A somewhat gentle introduction to Kademlia

We describe a peer-to-peer system which has provable consistency and performance in a fault-prone environment. Our system routes queries and locates nodes using a novel XOR-based metric topology that simplifies the algorithm and facilitates our proof. The topology has the property that every message exchanged conveys or reinforces useful contact information.

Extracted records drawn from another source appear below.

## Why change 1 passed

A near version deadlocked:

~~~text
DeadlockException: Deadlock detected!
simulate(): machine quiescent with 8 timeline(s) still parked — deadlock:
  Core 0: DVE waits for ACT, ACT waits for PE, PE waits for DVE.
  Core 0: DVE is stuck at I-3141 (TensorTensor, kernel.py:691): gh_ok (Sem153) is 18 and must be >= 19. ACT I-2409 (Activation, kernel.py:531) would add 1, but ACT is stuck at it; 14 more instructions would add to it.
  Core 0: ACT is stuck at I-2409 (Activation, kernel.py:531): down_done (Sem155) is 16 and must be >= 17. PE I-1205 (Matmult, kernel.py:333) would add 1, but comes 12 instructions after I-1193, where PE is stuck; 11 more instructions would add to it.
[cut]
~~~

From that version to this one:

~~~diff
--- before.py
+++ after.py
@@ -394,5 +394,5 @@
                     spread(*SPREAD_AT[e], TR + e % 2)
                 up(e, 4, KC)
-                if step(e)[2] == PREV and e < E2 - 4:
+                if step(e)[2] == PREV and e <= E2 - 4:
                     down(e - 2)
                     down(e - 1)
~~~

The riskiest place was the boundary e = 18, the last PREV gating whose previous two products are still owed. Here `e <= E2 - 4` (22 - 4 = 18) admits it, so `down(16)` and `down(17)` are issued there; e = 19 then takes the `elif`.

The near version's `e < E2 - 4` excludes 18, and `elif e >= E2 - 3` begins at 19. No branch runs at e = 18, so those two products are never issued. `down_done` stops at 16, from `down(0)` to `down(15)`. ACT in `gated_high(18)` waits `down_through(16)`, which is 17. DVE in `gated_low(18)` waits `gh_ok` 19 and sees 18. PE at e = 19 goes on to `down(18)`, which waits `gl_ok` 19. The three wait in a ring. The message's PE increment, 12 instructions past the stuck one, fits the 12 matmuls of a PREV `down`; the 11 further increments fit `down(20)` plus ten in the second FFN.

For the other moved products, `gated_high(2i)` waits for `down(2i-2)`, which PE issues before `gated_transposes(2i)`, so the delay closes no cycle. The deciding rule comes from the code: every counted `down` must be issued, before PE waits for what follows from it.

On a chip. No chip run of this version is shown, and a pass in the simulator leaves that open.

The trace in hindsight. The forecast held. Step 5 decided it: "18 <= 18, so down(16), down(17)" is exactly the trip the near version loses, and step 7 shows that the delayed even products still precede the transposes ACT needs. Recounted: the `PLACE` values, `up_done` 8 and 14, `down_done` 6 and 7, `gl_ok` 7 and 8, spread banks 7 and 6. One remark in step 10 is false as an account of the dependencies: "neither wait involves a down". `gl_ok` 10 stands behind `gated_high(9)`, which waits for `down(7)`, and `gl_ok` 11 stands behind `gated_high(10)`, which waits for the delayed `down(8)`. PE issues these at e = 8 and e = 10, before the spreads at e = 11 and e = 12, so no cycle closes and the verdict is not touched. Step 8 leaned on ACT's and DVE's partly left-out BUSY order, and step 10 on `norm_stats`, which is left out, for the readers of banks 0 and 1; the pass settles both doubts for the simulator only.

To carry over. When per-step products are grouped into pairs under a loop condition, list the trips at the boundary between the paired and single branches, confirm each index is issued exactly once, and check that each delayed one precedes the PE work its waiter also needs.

The system exploits this information to send parallel, asynchronous query messages that tolerate node failures without imposing timeout delays on users.

Even the abstract from the Kademlia paper is a lot to digest and I think we can say there's not going to be any hand-holding. Accordingly, this blog will serve as a collection of my thoughts.

An overview of the hash table

To begin, we'll go over a few definitions. Firstly, a hash function is a map $h$ such that

h : \{0, 1, ..., u - 1\} \to \{0, 1, ..., m -1\} = K.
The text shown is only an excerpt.